With 37 days left to submit its request for proposal in hopes of landing "the deal of the decade" -- Amazon's highly sought after second headquarters known as HQ2 -- Loudoun County on Tuesday approved the creation of an ad hoc committee to help its Department of Economic Development land the deal.
The establishment of the ad hoc committee comes as Loudoun -- and essentially every jurisdiction in the D.C. metro area -- competes for the prized project.
Supervisors said that since the search for Amazon's second headquarters was announced by the company Sept. 7, they had received numerous texts messages and calls from constituents both in support and opposed to the deal.
Buddy Rizer, the director of the county's Department of Economic Development, told supervisors he and his team spent most of the last four days planning and going over scenarios on how they could land the deal.
"We will be very aggressive in going after this," Rizer said. "I truly believe that we're a contender in this."
The county's Economic Development Advisory Commission (EDAC) -- a public-private partnership comprised of quasi-county agencies like Visit Loudoun, the Loudoun Chamber of Commerce and some of the county's largest companies like K2M, FCi Federal and Telos Corporation -- offered to help the county by forming an ad hoc committee to support the effort.
EDAC member Sharon Virts, the founder of FCi Federal and the Sharon D. Virts Foundation, said the ad-hoc committee would help economic development sell the county from a "business leader perspective" and coordinate testimonials from people in the business community.
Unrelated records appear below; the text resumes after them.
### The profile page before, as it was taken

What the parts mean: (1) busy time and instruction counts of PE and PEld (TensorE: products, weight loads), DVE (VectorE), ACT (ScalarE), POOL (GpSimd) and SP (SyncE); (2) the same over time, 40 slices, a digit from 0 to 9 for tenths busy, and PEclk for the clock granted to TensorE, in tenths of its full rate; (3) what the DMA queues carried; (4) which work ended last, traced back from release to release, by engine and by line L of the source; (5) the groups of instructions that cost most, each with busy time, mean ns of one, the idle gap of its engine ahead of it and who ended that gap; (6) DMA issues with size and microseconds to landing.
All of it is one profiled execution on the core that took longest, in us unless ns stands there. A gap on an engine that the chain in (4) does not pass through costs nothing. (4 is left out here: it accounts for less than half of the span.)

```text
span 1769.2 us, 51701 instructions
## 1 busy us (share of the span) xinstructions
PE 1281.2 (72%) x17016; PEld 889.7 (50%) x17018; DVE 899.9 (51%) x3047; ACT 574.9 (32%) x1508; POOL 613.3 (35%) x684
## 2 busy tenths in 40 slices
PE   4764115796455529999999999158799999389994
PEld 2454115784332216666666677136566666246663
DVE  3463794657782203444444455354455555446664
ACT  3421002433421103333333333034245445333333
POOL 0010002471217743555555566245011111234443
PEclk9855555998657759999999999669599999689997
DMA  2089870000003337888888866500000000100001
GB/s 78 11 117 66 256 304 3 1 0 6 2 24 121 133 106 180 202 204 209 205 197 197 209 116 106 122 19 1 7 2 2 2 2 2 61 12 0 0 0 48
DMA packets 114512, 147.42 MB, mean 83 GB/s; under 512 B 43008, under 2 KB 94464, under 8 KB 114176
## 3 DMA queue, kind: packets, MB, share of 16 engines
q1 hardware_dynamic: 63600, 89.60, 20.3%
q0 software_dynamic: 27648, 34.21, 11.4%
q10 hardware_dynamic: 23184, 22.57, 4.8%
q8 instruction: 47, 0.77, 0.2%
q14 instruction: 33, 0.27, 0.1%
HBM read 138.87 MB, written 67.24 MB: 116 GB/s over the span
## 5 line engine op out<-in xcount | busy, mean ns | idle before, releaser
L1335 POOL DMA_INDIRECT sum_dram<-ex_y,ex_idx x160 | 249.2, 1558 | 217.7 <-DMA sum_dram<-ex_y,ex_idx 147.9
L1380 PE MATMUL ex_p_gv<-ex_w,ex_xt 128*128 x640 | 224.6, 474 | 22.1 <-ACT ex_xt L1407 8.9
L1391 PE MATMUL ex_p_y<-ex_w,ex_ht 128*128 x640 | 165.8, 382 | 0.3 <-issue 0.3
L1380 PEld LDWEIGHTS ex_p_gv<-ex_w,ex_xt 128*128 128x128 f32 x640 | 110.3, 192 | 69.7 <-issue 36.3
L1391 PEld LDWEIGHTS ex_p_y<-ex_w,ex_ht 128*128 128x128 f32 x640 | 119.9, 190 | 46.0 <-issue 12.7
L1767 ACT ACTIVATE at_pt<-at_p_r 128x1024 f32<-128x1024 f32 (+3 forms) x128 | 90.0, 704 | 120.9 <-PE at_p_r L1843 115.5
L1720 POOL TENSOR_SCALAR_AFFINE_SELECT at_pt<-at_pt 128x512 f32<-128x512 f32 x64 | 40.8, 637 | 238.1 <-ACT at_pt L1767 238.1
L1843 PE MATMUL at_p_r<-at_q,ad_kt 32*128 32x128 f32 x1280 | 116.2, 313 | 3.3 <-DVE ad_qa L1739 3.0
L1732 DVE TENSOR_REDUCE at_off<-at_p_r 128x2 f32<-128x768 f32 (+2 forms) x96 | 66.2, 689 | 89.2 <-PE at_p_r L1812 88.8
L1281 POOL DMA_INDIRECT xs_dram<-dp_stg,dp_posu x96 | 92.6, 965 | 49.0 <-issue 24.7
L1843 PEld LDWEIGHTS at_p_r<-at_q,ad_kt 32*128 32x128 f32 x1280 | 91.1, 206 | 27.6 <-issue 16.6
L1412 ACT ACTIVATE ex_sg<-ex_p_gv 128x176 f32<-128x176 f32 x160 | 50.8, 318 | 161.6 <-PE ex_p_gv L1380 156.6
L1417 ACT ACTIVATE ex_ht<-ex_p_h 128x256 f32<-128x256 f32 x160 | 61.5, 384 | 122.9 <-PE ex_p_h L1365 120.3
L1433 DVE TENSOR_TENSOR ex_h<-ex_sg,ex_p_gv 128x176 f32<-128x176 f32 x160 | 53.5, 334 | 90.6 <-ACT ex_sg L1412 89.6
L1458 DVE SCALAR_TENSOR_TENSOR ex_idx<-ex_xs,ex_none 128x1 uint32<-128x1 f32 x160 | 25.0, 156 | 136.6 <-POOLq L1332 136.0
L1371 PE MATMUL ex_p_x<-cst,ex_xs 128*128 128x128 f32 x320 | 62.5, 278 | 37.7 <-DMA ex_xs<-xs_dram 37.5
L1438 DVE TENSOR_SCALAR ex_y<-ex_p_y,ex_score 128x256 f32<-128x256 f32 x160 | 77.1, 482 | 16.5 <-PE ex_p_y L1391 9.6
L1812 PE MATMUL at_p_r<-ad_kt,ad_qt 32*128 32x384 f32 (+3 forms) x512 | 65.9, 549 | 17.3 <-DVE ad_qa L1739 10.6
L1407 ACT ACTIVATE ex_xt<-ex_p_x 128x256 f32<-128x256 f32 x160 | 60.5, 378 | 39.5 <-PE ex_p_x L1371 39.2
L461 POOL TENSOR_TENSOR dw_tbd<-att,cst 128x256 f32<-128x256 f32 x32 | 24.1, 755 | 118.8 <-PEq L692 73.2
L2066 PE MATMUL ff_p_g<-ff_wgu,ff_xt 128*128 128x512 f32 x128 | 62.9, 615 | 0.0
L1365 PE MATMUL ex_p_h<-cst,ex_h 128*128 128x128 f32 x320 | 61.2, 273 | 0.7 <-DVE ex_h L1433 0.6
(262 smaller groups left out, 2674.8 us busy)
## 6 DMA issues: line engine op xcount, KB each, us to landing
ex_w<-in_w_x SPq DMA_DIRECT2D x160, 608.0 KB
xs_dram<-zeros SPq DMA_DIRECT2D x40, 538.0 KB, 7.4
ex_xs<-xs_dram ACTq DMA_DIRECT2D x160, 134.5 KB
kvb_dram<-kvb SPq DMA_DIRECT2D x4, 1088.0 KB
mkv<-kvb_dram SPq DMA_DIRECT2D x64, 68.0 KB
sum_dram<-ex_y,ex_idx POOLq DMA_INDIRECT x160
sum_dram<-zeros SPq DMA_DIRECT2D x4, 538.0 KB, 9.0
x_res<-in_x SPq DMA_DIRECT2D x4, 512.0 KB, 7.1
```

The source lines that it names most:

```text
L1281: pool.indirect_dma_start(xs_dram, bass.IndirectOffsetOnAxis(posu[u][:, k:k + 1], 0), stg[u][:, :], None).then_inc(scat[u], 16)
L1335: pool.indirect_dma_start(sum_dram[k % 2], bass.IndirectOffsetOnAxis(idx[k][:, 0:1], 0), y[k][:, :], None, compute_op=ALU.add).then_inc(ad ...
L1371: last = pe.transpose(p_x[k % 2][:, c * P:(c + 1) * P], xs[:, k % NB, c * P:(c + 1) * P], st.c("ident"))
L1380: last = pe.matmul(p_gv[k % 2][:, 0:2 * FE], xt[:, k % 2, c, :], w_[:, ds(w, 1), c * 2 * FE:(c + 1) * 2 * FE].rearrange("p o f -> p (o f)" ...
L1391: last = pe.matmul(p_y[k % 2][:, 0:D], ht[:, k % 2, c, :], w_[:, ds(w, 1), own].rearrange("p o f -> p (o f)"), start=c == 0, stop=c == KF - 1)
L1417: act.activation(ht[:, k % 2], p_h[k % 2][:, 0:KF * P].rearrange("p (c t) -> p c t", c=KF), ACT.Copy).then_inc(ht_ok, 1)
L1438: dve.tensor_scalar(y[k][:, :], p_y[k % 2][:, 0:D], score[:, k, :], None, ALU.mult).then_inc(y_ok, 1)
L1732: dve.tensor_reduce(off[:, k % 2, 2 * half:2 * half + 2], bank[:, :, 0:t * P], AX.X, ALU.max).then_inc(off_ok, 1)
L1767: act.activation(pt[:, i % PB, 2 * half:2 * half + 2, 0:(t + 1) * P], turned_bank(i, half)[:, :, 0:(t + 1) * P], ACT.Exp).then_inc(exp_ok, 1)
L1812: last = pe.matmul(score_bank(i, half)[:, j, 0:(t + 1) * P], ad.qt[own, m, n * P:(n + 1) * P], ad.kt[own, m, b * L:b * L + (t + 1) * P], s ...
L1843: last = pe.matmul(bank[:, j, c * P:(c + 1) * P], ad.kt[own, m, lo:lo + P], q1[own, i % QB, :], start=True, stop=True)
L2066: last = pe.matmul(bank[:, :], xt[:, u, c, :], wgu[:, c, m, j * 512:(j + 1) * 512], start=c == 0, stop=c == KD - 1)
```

Virts also said the ad hoc committee would develop education and training partnerships, as well as help the county better understand the process of site selection.
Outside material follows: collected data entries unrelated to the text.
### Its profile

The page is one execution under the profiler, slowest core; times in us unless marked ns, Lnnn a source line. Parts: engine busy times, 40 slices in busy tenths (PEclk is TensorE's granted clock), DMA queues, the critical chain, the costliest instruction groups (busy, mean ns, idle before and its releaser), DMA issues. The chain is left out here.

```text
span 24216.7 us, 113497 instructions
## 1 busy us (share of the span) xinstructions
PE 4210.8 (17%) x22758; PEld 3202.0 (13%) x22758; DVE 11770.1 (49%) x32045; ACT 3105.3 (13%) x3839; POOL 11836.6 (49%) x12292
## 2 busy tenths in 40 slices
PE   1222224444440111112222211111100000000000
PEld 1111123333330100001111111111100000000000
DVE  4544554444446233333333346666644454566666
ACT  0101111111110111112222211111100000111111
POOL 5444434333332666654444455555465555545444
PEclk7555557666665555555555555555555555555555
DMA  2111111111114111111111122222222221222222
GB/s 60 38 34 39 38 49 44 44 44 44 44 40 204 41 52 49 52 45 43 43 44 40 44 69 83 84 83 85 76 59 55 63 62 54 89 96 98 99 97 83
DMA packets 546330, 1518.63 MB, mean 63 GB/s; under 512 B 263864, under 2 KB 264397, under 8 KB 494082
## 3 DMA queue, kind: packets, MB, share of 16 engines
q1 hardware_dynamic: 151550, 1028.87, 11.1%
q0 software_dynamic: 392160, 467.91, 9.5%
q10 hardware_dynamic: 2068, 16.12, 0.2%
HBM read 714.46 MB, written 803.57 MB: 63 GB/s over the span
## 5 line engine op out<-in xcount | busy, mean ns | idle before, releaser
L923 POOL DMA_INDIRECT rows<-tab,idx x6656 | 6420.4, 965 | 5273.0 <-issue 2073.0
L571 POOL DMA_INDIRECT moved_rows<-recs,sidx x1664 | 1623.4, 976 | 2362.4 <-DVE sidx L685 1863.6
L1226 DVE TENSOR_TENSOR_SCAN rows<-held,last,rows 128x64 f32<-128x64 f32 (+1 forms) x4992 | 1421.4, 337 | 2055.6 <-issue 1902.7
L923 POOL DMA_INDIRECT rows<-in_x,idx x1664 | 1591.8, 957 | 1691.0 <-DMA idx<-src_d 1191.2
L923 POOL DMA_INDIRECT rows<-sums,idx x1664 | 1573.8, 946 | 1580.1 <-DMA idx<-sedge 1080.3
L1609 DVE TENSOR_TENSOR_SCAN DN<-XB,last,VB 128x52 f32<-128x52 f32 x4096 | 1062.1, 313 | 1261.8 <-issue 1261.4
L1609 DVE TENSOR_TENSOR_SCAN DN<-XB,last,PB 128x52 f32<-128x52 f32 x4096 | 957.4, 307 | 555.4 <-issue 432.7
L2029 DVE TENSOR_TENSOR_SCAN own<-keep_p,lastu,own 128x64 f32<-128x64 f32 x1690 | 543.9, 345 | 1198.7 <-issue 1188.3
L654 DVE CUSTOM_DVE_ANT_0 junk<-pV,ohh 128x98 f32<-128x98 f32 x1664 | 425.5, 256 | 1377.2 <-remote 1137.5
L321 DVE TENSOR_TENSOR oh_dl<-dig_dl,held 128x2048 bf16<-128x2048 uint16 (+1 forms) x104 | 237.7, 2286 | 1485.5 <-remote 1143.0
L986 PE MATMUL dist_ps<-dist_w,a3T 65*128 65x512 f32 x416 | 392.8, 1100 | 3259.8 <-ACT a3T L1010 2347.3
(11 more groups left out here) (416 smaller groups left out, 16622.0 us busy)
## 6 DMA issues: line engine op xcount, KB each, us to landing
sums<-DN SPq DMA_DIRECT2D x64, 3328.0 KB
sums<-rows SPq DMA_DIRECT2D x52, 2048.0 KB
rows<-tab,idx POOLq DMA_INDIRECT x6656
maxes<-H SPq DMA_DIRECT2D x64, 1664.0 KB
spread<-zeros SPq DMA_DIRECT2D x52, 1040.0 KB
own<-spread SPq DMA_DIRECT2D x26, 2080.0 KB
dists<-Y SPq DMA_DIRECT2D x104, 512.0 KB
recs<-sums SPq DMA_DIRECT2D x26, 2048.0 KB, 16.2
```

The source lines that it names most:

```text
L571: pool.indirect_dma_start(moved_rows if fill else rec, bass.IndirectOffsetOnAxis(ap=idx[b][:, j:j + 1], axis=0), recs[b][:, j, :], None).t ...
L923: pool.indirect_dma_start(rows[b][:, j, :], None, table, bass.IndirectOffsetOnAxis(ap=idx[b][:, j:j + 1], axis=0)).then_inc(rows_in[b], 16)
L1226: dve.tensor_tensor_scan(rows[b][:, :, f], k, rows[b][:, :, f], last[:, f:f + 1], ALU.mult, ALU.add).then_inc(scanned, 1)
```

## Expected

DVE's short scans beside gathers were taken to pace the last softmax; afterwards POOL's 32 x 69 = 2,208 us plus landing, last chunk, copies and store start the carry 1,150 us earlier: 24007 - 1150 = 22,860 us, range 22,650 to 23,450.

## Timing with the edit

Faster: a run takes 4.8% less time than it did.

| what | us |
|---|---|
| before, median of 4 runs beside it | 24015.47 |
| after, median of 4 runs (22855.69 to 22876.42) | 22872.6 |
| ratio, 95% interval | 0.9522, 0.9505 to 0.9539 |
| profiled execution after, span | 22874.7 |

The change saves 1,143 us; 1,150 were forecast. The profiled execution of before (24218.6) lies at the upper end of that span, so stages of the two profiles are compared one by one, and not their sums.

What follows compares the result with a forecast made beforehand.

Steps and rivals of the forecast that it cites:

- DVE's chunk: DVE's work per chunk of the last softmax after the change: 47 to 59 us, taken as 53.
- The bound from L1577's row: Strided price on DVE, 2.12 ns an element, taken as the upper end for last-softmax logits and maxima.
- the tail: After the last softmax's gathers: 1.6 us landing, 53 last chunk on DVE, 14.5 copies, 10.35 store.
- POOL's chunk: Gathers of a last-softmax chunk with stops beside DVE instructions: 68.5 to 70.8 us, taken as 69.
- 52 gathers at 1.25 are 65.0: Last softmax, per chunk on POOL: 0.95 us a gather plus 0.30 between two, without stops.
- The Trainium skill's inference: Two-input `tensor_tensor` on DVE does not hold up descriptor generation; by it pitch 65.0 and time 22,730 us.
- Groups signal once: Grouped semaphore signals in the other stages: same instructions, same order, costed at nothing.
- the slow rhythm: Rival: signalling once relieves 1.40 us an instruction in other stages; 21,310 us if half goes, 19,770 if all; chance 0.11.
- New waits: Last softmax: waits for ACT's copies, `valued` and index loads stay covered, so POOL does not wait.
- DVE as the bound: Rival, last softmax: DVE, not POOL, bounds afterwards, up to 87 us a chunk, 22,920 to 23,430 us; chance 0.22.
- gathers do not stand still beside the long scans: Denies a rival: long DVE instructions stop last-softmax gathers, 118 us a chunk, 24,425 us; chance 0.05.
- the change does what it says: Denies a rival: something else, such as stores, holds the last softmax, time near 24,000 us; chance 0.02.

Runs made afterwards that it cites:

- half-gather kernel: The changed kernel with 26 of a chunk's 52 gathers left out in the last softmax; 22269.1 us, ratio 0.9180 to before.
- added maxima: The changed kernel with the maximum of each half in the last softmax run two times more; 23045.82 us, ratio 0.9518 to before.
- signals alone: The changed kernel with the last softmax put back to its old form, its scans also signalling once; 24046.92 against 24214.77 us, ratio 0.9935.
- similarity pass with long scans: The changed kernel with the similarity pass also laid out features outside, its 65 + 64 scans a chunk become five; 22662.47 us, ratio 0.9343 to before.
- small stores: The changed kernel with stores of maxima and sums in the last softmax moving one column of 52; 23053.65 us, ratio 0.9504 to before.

Another function of the ad hoc committee she recommended was "telling our workforce story," an area she said could be illustrated through the Board of Supervisors' upcoming Oct. 16 Housing Summit, an event where the board is expected to discuss the challenges it faces around a lack of housing and housing affordability.
Before pitching the idea of the ad hoc committee, Virts urged supervisors to "fully understand the severity and urgency" around the county's lack of accessible and affordable housing in the county.
"A significant challenge in attracting new businesses to Loudoun is the county's ability to provide a continuum of housing options required to supply the diverse workforce," Virts said, reading from an excerpt of a statement EDAC plans to present at the upcoming summit. "Further, lack of accessible and affordable housing is adversely impacting many of our existing businesses and may affect our ability to retain these businesses if left unaddressed."
Virts said her statement followed conversations with a number of Loudoun business leaders across all industries -- from data centers to tech, retail and hospitality.
But some suggested the county not mention the suggested elephant in the room in its Amazon HQ2 application.
"The affect Amazon has in downtown Seattle is extraordinary. They consume about 40 percent of the office space in the downtown," Vice Chairman Ralph Buona (R-Ashburn) said. " " The average salary they're talking about is over $100,000 " I wouldn't focus on workforce housing. We don't want to give them the impression that we have issues here with housing."
Buona suggested the county instead focus on "everything we bring to the table based on the criteria in the RFP."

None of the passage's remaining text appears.